The issue in both cases is whether the circuit court properly denied Dumas’s motions because he had not raised the various issues in his previous postconviction motions or on appeal, and he had not offered a sufficient reason for his failure to do so.  A defendant must raise all grounds for relief in his original, supplemental, or amended motion for postconviction relief.  State v. Escalona-Naranjo, 185 Wis.2d 168, 181, 517 N.W.2d 157, 162 (1994).  If a defendant’s grounds for relief have been finally adjudicated, waived or not raised in a prior postconviction motion, they may not become the basis for a new postconviction motion, unless there is a sufficient reason for the failure to allege or adequately raise the issue in the original motion.  Id. at 181-82, 517 N.W.2d at 162. 

We agree with the State that Dumas has not offered a sufficient reason in either case for his failure to raise these issues in his prior postconviction motions and appeal.  Therefore, the circuit court properly denied both motions.        

In No. 97-1788-CR, Dumas also raises the issue of whether he received effective assistance of appellate counsel.  He bases his claim on his appellate counsel’s failure to raise on appeal to this court the issue of ineffective assistance of trial and postconviction counsel.  When Dumas brought a writ of habeas corpus before this court in May 1997 raising the same claims, we directed him to bring the claims first to the circuit court. 

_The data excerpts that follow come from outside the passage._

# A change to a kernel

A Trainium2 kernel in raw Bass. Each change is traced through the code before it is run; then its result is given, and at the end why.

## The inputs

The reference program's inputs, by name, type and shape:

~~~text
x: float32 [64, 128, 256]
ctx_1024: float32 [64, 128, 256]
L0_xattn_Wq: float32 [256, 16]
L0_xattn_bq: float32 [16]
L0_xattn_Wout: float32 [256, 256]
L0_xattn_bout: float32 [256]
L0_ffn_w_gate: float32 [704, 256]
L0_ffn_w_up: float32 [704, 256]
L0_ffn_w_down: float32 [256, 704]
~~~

When Dumas returned to the circuit court, he asserted that he had received ineffective assistance of trial and postconviction counsel.  The circuit court denied the motion because Dumas could have raised the issue in his direct appeal.  In his motion before the circuit court, Dumas did not offer any reason as to why he had not raised the issue in his direct appeal.

In his brief in appeal No. 97-1788-CR, Dumas asserts that he received ineffective assistance of appellate counsel because Cushing did not raise the issue of his trial and postconviction counsel’s ineffectiveness.  In other words, he is asserting that it was Cushing’s fault that the issue was not raised in his direct appeal.  He did not, however, offer this reason to the circuit court when he brought his postconviction motion.  It was Dumas’s burden to explain to the circuit court why he had failed to raise the issues in his previous appeal.  See Escalona-Naranjo, 185 Wis.2d at 181-82, 517 N.W.2d at 162.  He did not.  Based on the information before it, the circuit court properly denied Dumas’s motion for postconviction relief.  This appeal is from the denial of that order.  Therefore, we affirm.

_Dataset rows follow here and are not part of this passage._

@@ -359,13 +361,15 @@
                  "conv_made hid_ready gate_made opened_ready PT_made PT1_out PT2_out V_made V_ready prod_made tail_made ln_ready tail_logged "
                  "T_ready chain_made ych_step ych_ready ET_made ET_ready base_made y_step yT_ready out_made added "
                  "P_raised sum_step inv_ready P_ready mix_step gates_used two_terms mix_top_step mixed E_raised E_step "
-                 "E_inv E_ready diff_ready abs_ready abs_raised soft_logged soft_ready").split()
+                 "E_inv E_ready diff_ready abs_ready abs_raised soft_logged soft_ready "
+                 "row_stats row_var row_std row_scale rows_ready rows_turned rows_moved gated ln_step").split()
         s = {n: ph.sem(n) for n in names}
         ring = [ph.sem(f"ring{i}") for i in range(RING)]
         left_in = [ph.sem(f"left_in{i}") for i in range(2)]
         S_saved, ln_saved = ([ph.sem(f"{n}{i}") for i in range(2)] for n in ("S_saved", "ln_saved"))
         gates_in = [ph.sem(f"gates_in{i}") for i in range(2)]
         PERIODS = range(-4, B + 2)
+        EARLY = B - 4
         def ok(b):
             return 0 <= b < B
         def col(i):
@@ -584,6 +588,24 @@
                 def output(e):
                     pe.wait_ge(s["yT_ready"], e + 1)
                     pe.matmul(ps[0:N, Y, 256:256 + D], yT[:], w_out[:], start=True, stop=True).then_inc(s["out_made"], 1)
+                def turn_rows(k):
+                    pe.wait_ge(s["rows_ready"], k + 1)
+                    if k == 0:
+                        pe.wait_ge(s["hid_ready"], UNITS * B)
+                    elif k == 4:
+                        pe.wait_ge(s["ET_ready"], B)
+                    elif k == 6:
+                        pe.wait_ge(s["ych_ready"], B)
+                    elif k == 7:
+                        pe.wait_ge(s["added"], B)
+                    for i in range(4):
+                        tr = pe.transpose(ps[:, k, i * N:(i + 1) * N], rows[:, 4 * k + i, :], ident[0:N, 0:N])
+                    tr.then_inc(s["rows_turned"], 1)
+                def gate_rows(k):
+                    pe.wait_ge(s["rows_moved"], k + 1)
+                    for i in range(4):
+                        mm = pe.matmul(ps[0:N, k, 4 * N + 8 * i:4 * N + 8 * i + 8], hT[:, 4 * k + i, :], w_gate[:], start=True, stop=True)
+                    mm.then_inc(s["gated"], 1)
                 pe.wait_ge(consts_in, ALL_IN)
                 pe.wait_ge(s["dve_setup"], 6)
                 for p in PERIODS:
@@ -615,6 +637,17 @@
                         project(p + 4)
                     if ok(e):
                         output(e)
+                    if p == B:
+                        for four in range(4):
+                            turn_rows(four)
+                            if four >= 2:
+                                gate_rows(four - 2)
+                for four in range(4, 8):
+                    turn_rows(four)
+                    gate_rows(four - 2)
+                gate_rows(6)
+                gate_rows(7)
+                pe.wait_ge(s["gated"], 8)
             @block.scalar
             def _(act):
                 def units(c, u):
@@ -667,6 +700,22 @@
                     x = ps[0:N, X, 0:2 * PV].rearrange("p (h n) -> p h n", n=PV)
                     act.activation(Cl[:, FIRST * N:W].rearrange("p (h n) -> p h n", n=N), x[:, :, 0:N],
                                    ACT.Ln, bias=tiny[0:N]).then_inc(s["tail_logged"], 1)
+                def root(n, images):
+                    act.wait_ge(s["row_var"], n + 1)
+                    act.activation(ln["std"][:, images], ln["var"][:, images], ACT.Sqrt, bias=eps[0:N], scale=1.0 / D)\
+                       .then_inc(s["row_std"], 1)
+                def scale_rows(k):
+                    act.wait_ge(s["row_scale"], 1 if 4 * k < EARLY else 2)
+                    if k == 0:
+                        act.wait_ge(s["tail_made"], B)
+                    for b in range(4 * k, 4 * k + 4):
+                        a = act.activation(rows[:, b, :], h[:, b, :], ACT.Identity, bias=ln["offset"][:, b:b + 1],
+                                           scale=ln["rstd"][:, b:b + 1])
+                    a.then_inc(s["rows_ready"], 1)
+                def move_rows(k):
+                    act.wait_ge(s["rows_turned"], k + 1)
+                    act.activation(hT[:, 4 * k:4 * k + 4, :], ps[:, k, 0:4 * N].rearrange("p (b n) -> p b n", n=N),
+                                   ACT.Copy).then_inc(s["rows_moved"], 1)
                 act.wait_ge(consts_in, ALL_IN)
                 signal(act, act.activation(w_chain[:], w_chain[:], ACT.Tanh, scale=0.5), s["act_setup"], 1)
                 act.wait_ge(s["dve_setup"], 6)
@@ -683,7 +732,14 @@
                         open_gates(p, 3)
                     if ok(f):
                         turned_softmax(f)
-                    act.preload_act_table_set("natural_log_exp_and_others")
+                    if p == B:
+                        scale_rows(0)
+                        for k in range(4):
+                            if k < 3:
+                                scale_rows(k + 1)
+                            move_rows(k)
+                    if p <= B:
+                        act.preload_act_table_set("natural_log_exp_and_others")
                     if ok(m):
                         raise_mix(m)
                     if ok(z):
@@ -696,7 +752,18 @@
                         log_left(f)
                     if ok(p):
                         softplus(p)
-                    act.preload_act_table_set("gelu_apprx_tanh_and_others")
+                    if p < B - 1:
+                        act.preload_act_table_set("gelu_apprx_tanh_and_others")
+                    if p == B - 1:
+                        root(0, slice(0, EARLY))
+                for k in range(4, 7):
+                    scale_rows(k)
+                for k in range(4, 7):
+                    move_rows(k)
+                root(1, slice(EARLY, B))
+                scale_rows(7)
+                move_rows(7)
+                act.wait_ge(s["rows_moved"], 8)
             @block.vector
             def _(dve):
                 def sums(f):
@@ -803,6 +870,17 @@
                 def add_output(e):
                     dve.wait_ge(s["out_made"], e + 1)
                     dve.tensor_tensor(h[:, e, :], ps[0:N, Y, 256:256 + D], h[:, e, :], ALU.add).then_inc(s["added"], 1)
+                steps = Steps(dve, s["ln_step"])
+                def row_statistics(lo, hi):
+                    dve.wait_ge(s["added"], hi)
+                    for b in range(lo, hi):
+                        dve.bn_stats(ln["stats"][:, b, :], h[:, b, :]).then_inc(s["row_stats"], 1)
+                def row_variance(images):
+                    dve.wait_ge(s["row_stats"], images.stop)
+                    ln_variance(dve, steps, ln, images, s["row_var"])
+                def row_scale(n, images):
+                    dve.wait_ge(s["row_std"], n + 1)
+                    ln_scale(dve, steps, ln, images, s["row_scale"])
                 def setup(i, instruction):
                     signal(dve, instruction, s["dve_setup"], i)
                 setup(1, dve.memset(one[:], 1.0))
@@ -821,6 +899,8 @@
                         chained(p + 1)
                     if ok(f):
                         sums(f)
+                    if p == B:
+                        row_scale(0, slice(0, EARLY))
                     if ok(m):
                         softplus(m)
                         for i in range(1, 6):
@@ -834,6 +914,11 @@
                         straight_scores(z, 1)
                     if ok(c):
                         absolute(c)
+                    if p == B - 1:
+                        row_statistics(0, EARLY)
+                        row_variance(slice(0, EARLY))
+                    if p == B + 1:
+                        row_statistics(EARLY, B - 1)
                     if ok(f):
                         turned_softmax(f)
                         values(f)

By the Court.—Orders affirmed.

This opinion will not be published.  See Rule 809.23(1)(b)5, Stats.

 


 



[1]   These two appeals were consolidated by our order dated February 11, 1998.

[2]   This was one of at least three petitions for habeas corpus filed by Dumas in the circuit court.

[3]   Dumke also was Dumas’s trial counsel in the case underlying No. 97-1788-CR.

[4]   The habitual offender portion of the charge was based on the 1991 conviction for battery to an officer.  The circuit court properly applied the habitual offender enhancer even though the 1991 conviction was on appeal at that time.  Section 939.62(2), Stats. states in relevant part:  “The actor is a repeater if the actor was convicted of a felony during the 5-year period immediately preceding the commission of the crime for which the actor presently is being sentenced ... which convictions remain of record and unreversed.”  Since Dumas’s 1991 conviction was unreversed at the time he was convicted in 1995, the circuit court properly applied the habitual offender enhancer.

[5]   He also makes some allegations about Merry’s actions as postconviction counsel.